You’ve probably heard those tales before, but they’re too good not to revisit.

The most famous yarn bestowed a name on a noted indie-rock band: Ashburn manned center for the Mets, but on pop flies he kept getting run over by Elio Chacon, the team’s enthusiastic but erratic Venezuelan shortstop. Eventually Ashburn figured out the problem was the language barrier, and enlisted the bilingual Joe Christopher to help. Christoper taught Ashburn that “I got it!” was “Yo la tengo” in Spanish. Ashburn tried out his new language skills on Chacon, who beamed. “Si, si, yo la tango.”

The next time there was a pop-up behind the infield, Ashburn hustled in to catch it and saw Chacon steaming in his direction. “Yo la tengo! Yo la tengo!” he hollered. Chacon obligingly pulled up and Ashburn camped under the ball — only to be knocked sprawling by Frank Thomas, the left fielder.

(By the way, when I was in college Yo La Tengo played a show in town and got a ride back to wherever they were staying, only to have the driver somehow mistake a pedestrian path for a city street, drive across our cross-campus lawn, and crash into a building. Which struck me as the ’62 Mets of indie-rock touring.)

But my favorite Ashburn story is a subtler one.

Ashburn and Throneberry each received a Chris-Craft cabin cruiser for their contributions to the ’62 Mets. Ashburn got his because he was voted team MVP, but Throneberry won his boat by hitting a Chris-Craft sign more than any other player. (This was the same sign that Thomas kept aiming for while at bat, eventually prompting an exasperated Stengel to holler from the dugout, “if you wanna be a sailor, join the navy!”) The team accountant informed Throneberry that he had to pay income taxes on his boat because it had been earned, while Ashburn’s boat was a gift and therefore tax-free.

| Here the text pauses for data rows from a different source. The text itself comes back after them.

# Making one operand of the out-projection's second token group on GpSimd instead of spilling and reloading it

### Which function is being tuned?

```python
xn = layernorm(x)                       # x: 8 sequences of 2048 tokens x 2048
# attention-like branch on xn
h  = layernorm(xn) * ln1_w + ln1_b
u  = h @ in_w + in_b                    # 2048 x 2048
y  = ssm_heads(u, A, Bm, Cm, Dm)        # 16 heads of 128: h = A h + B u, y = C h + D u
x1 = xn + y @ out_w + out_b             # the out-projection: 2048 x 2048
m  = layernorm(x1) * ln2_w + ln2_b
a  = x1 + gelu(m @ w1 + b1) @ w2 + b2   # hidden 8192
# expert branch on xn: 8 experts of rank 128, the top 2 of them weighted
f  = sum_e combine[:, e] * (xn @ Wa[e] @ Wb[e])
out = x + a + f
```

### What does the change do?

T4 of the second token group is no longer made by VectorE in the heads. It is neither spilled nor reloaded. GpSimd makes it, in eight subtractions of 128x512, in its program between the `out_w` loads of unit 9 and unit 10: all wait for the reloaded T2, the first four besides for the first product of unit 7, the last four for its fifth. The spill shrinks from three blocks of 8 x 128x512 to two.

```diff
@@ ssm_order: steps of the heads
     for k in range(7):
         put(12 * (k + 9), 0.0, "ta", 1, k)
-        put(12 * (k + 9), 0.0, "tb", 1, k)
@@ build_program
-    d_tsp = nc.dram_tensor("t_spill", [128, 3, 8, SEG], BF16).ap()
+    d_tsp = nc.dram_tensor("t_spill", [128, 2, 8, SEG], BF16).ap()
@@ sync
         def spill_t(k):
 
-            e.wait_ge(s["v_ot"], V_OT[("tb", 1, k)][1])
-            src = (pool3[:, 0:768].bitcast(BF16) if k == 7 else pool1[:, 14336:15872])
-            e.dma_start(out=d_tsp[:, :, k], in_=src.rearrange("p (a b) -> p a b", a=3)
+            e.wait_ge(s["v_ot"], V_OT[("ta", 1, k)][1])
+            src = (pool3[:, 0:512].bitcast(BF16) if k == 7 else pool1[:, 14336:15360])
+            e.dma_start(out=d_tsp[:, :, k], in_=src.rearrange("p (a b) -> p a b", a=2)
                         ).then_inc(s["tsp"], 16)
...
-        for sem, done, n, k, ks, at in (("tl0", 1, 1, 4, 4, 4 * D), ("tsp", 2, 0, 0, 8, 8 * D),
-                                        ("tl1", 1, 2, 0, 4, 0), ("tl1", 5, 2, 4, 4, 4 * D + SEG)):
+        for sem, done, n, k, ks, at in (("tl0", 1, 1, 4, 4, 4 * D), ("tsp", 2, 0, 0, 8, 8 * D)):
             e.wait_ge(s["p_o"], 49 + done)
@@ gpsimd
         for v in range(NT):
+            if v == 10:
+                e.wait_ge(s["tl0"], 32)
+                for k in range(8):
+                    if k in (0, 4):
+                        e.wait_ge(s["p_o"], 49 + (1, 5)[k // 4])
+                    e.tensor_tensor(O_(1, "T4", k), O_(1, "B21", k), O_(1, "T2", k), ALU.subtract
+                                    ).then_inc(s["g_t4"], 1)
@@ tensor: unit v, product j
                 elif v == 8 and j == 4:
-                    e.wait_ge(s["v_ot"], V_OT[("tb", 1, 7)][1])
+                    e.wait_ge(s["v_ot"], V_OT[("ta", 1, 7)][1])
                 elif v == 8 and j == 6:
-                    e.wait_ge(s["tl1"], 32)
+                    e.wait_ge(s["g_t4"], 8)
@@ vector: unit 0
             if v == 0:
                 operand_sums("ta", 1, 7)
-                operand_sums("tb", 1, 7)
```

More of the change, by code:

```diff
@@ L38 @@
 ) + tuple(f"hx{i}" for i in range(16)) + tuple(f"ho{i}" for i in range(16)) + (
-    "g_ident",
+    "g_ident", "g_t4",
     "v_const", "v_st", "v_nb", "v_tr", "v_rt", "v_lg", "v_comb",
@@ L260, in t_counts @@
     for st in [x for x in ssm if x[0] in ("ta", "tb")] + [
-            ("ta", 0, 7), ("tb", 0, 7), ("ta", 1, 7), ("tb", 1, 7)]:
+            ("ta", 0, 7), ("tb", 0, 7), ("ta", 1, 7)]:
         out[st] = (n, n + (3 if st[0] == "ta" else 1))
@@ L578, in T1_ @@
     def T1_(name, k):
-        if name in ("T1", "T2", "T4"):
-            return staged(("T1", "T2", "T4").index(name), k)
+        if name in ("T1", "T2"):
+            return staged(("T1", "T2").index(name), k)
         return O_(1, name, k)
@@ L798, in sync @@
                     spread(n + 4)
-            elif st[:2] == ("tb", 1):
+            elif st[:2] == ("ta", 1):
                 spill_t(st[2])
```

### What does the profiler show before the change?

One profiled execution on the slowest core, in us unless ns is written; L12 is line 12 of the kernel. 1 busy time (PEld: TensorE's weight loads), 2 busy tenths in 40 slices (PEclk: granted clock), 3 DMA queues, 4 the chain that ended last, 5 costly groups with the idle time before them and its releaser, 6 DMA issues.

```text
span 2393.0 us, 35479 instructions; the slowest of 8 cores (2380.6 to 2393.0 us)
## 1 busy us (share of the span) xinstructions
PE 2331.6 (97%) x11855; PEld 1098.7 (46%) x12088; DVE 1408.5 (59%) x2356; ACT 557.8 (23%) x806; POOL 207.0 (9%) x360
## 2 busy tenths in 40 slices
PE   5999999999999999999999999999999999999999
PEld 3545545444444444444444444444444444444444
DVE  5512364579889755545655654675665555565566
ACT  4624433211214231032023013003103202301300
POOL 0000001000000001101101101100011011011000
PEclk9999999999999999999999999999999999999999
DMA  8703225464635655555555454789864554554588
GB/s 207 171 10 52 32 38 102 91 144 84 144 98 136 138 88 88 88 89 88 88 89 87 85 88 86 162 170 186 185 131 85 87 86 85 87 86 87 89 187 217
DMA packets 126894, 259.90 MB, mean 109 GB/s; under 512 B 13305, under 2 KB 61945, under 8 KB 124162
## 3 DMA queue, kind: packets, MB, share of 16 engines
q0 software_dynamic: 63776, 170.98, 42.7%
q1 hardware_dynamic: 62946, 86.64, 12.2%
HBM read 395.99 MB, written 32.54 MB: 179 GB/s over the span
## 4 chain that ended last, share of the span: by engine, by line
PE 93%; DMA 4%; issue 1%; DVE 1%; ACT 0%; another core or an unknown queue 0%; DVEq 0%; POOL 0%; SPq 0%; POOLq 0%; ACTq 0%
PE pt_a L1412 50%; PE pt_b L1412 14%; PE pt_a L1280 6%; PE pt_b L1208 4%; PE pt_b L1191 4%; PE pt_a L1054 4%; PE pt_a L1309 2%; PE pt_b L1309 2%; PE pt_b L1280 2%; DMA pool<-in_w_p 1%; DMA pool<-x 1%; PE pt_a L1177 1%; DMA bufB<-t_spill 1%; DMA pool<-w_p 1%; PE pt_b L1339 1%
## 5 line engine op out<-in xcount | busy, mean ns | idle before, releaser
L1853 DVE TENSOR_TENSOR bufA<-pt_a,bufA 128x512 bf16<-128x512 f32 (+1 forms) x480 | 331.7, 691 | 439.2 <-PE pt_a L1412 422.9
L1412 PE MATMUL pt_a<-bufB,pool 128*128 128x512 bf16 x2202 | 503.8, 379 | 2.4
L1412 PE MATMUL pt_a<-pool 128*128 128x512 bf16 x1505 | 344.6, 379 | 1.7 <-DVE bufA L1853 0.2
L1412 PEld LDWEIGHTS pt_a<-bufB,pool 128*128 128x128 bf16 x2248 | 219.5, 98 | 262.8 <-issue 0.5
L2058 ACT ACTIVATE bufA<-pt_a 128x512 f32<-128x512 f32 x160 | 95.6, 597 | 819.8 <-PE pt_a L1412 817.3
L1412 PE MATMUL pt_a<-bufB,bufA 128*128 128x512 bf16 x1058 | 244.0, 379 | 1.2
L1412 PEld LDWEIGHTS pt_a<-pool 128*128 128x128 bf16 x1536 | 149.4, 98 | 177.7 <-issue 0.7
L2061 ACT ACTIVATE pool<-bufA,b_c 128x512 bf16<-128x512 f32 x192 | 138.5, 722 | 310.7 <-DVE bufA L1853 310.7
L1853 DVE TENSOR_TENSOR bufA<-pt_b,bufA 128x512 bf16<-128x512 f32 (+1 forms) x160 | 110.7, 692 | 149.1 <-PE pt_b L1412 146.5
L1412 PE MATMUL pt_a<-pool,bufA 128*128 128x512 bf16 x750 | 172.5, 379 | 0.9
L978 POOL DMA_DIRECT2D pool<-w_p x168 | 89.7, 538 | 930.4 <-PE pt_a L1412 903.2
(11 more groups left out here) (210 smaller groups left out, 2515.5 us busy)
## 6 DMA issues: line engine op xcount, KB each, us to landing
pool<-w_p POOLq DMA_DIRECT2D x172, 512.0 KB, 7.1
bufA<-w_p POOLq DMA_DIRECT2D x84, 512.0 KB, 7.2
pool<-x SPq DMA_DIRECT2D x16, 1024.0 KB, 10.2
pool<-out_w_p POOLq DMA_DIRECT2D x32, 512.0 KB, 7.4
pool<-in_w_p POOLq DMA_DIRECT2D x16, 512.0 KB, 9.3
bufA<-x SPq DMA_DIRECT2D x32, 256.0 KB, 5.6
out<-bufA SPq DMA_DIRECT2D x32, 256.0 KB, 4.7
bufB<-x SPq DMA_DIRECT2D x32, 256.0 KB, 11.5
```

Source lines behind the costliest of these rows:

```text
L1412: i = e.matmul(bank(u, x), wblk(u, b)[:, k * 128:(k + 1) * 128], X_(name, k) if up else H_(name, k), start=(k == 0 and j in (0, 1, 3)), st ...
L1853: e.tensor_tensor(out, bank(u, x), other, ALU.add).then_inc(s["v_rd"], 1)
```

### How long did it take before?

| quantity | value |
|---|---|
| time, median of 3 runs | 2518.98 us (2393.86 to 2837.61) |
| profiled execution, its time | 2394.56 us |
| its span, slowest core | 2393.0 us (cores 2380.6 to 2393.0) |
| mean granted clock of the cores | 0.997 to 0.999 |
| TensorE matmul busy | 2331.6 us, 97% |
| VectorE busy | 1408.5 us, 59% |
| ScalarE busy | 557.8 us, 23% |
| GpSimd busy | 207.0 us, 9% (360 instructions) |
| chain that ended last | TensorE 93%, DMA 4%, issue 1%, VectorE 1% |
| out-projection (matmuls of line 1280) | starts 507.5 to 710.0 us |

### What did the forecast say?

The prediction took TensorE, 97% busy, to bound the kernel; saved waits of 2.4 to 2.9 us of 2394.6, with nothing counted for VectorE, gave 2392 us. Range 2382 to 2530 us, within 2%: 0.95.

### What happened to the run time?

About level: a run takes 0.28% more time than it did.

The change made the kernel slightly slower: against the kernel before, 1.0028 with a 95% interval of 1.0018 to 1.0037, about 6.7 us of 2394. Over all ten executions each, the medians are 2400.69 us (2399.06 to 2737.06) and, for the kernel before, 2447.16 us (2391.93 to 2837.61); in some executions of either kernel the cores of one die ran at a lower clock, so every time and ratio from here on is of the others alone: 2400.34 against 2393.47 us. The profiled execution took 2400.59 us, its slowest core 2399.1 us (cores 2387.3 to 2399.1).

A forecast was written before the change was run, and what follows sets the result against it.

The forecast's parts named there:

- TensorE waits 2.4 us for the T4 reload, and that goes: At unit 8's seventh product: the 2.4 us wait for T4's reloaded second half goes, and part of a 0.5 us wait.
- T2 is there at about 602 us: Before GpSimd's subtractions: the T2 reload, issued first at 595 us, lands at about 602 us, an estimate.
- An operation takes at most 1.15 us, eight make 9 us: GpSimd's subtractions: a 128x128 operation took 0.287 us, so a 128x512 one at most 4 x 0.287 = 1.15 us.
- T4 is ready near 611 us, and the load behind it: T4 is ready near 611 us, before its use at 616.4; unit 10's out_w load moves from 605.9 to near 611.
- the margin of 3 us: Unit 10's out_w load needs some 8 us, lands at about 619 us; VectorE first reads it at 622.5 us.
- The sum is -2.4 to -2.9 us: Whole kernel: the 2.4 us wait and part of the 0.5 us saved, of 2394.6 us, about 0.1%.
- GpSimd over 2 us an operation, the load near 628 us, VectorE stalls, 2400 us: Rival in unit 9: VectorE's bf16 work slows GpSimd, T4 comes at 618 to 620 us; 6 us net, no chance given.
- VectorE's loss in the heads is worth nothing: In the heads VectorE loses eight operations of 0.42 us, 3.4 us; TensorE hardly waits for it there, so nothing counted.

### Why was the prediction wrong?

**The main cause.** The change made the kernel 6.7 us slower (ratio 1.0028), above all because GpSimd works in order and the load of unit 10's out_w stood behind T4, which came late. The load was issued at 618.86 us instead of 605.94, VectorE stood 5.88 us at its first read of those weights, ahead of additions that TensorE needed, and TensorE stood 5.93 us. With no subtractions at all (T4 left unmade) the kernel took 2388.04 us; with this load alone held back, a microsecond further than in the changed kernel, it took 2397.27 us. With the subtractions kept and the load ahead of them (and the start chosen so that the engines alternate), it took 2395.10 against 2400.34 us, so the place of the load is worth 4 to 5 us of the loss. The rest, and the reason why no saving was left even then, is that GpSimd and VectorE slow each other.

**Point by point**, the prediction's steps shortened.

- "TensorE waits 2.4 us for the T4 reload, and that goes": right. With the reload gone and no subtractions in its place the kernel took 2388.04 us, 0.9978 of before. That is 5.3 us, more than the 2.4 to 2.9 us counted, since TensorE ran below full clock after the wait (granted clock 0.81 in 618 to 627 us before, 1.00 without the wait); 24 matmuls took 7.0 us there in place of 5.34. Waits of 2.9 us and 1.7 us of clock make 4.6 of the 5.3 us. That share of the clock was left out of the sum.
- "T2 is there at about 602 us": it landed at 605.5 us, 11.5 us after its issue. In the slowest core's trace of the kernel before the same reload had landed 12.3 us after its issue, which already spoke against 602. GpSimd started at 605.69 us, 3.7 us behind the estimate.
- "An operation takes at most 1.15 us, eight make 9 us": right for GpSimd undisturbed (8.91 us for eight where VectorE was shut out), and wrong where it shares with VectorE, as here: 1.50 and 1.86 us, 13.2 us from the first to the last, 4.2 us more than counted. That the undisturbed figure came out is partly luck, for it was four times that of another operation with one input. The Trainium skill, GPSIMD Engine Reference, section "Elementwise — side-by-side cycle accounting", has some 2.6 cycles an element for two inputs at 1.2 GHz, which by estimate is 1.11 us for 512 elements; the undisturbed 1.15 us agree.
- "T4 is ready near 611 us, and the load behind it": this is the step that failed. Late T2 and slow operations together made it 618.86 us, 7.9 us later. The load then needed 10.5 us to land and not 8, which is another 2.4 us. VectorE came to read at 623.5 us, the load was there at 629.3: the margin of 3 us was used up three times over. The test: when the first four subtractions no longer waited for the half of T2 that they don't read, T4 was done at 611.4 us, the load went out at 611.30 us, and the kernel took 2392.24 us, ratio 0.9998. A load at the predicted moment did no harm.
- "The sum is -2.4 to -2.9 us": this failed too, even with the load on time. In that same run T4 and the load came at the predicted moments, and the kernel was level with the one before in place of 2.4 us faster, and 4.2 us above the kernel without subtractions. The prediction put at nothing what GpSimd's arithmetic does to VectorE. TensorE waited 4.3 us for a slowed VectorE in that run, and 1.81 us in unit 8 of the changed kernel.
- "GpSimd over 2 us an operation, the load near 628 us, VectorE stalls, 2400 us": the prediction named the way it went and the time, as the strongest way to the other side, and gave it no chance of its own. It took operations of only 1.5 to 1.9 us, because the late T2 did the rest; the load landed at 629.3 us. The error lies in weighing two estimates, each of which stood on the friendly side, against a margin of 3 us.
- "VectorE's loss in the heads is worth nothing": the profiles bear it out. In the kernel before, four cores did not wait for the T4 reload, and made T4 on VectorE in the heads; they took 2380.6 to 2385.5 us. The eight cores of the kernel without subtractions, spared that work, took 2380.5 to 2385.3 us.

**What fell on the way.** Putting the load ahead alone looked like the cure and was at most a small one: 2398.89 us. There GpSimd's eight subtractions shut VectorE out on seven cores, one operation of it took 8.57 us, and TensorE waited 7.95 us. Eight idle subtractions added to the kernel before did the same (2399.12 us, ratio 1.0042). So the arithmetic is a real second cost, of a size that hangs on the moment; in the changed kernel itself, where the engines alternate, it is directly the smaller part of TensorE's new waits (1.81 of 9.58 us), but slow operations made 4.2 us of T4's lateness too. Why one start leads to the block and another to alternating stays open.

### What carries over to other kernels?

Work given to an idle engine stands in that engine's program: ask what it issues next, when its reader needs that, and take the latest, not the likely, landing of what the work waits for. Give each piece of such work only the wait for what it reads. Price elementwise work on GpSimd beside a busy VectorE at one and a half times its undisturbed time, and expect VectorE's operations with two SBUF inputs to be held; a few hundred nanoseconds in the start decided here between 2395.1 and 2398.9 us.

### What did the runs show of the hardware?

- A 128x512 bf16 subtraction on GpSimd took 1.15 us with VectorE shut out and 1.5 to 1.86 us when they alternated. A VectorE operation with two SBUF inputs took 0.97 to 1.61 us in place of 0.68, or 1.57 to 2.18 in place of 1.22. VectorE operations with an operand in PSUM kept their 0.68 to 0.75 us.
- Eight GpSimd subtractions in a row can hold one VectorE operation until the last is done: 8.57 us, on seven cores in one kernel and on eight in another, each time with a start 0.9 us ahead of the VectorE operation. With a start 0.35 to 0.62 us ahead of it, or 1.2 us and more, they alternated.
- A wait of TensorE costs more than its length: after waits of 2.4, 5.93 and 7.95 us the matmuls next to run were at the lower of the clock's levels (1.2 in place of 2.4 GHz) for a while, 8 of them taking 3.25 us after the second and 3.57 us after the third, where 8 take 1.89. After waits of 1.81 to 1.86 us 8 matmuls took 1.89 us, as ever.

That’s the shot, but here’s the chaser: Ashburn lived in Tilden, Neb., and had no conceivable use for a fancy boat. So he arranged for it to be moored in a marina in Ocean City, N.J., while he found a buyer. Whoever put the cabin cruiser in the water forgot to put back the drainage plug, so the boat sank. Then the check written for it bounced.

Yeah, 1962 was that kind of year. But on-field, Ashburn was the Mets’ brightest spot. He hit .306, a single-season mark that would stand until Cleon Jones hit .340 in 1969, and was the team’s All-Star representative. And that season followed a superb career, one that would lead to Ashburn getting the call to Cooperstown. Well, eventually. Which is part of our story too.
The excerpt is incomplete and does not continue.